## TASK OBJECTIVE
Repeat only the lines below from the one containing "receives the tensors" through the one containing "- Writers in", inclusive, exactly as written.

------------------------------

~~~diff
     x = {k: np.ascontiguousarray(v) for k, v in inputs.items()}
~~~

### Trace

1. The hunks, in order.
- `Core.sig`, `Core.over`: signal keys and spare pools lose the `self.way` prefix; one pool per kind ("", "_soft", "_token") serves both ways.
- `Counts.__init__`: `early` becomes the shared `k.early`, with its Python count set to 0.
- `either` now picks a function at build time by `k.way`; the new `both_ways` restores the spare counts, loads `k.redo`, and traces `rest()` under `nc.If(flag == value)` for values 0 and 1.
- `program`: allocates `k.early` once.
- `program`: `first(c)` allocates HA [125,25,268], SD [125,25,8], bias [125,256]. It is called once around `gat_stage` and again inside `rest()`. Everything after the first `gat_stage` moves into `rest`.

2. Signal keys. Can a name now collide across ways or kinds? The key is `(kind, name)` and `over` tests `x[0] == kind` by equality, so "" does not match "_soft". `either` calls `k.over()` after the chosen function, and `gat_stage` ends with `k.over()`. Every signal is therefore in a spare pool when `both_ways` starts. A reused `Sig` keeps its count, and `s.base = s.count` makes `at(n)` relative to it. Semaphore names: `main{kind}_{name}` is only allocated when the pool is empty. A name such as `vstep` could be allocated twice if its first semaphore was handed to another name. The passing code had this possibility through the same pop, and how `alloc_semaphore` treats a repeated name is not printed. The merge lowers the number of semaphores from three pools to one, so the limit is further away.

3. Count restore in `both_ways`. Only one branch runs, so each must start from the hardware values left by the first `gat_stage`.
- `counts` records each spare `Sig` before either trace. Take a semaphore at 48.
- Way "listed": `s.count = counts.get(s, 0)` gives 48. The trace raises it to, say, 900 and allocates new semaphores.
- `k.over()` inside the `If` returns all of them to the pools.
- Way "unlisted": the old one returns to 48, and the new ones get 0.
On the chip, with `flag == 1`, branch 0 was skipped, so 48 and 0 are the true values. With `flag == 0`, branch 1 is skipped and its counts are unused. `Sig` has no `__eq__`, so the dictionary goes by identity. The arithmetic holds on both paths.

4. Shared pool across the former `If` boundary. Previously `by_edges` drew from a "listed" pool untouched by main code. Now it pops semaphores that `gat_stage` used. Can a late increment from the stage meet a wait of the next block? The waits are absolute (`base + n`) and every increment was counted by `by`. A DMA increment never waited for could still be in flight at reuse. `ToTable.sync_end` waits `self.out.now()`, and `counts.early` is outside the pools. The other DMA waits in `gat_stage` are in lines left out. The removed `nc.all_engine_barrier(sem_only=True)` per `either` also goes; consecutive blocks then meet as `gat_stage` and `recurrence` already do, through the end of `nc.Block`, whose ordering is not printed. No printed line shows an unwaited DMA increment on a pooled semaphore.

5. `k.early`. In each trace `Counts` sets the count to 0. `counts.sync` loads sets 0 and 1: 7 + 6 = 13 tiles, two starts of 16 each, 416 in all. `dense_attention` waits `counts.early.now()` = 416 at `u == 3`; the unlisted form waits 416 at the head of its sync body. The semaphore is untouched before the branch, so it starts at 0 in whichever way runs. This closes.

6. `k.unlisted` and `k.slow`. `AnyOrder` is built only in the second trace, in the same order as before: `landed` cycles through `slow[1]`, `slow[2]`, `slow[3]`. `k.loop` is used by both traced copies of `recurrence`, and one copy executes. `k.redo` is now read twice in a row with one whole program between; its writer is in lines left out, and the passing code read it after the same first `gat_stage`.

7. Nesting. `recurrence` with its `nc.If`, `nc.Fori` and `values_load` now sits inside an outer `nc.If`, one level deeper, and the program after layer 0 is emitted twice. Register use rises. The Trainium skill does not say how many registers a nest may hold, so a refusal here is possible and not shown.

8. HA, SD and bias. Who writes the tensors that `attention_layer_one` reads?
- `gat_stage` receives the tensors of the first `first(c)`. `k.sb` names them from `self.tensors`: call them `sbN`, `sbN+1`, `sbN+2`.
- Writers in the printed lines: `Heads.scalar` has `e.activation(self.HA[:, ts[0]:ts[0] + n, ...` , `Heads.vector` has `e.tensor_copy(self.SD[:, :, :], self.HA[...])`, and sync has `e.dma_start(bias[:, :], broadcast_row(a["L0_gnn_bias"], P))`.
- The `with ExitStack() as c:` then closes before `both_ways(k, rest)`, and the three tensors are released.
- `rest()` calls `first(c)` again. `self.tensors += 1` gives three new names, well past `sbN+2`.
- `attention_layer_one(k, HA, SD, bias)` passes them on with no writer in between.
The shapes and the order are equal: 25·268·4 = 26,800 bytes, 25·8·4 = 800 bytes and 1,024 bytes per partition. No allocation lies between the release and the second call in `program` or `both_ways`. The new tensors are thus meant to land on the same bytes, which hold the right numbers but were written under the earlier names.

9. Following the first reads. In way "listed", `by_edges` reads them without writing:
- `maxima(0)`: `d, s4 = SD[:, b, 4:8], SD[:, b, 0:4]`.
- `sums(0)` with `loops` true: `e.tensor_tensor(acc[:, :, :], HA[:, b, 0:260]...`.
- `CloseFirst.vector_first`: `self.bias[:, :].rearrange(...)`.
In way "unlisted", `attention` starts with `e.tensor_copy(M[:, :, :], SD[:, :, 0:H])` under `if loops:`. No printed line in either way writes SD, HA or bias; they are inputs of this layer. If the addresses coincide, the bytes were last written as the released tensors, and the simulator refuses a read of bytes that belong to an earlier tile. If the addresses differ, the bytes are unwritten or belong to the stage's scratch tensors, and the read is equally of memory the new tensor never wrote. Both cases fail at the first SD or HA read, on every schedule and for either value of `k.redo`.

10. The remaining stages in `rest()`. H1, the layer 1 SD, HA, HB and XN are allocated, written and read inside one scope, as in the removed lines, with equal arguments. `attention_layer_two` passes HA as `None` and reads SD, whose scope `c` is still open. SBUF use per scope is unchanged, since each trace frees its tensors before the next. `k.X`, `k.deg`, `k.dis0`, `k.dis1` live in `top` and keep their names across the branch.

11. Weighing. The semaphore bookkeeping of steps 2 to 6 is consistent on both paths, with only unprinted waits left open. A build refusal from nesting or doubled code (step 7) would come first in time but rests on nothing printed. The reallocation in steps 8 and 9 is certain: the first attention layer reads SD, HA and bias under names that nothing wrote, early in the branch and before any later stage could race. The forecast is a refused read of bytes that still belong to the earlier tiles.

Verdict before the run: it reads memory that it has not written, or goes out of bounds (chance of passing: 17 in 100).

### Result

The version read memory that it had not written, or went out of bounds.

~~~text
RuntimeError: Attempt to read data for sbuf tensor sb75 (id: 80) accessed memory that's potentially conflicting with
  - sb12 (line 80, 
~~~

------------------------------

## ANSWER BOX
- `gat_stage` receives the tensors of the first `first(c)`. `k.sb` names them from `self.tensors`: call them `sbN`, `sbN+1`, `sbN+2`.
- Writers in the printed lines: `Heads.scalar` has `e.activation(self.HA[:, ts[0]:ts[0] + n, ...` , `Heads.vector` has `e.tensor_copy(self.SD[:, :, :], self.HA[...])`, and sync has `e.dma_start(bias[:, :], broadcast_row(a["L0_gnn_bias"], P))`.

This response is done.